C’est une véritable levée de boucliers qui a accueilli l’enquête sur l’antisémitisme dans l’ESR, commandée par le ministre P. Baptiste et mise en œuvre par le CEVIPOF et l’institut de sondage IFOP, sous la responsabilité de la Direction générale de la Recherche et de l’Innovation. Les présidences d’universités et des organismes de recherche (CNRS, etc.) ont reçu un courrier daté du 18 novembre contenant le lien de l’enquête et ont été invitées à le diffuser à tous leurs personnels (BIATSS et enseignant·es chercheur·es) et étudiant·es, la DGRI pointant la nécessité d’obtenir un nombre important de réponses. Mais dès le 20 novembre, France Université (l’association des président·es d’universités) a pris la décision de ne pas relayer le questionnaire comme demandé, en expliquant que si « les enquêtes sont indispensables pour combattre le plus efficacement possible l’antisémitisme et toutes les formes de haine et de discriminations. Elles doivent dès lors faire preuve de la plus grande rigueur méthodologique et juridique. »
Dans le même temps, les réactions syndicales, les associations disciplinaires et de défense des droits de l’homme, des personnalités scientifiques ont fait connaître leur opposition à ce questionnaire, et ont demandé son retrait par la DGRI.
Le problème ? D’après Nonna Mayer et Vincent Tiberj1, chercheur·es spécialistes de l’antisémitisme, le questionnaire pose des problèmes graves : « mélange de registres, imposition de problématiques (poser des questions que les sondés ne se posent pas ou ne comprennent pas), non prise en compte des sans réponses, questions pouvant être comprises de diverses manières », de nature à fausser et instrumentaliser les réponses.

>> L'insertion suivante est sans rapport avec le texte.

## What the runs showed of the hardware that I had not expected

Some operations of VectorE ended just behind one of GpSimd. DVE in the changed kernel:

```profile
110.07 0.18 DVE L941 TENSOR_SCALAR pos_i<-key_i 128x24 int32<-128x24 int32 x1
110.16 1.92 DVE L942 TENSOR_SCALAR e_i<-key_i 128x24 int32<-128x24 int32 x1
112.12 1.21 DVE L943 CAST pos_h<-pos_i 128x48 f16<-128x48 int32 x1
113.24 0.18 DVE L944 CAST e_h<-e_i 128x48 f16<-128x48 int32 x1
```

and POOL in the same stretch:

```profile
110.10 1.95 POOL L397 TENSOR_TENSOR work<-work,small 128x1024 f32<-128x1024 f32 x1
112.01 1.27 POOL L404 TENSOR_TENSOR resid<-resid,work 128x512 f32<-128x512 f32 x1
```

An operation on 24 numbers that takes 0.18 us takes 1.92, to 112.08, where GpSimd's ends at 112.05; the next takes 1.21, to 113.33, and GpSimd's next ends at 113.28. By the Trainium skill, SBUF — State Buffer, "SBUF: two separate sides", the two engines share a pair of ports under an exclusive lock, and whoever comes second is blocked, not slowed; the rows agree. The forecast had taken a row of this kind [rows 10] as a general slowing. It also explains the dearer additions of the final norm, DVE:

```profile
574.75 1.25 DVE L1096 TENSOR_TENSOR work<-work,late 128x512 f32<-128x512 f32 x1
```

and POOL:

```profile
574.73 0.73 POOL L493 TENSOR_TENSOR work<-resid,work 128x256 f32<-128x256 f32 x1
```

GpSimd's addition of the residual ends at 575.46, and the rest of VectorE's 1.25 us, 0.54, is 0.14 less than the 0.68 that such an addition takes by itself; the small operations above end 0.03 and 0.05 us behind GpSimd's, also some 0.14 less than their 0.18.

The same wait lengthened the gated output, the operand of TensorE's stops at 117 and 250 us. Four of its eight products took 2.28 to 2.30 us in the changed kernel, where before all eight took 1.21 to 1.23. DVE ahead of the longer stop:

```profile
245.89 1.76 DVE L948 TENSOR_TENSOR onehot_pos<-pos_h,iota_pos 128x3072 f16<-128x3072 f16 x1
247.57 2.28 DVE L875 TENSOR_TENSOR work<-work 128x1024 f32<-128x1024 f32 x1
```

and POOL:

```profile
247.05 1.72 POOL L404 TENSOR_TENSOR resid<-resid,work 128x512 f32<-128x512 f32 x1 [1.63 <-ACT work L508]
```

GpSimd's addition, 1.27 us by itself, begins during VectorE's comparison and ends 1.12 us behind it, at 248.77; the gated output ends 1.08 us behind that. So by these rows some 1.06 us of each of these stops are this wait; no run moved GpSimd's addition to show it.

Rajoutons à cela le caractère illégal du questionnement des agent·es de la fonction publique par leur autorité de tutelle sur leurs convictions politiques et religieuses, et l’absence de réelle garantie d’anonymat des répondant·es.
Malgré ces critiques quasi unanimes, le questionnaire a été diffusé auprès des personnels et étudiant·es des universités d’Artois, Bretagne-Sud, et du Havre et à l’INSA de Toulouse. Le 28 novembre, les syndicats de l’ESR de la FSU (SNESUP, SNASUB, SNCS) aux côtés de la LDH, entre autres, ont déposé un référé au Conseil d’État, demandant le retrait de l’enquête. Il a fallu attendre le 2 décembre pour que le lien soit désactivé, et soit remplacé par le commentaire laconique suivant « Il a été convenu de mettre un terme à l’enquête ».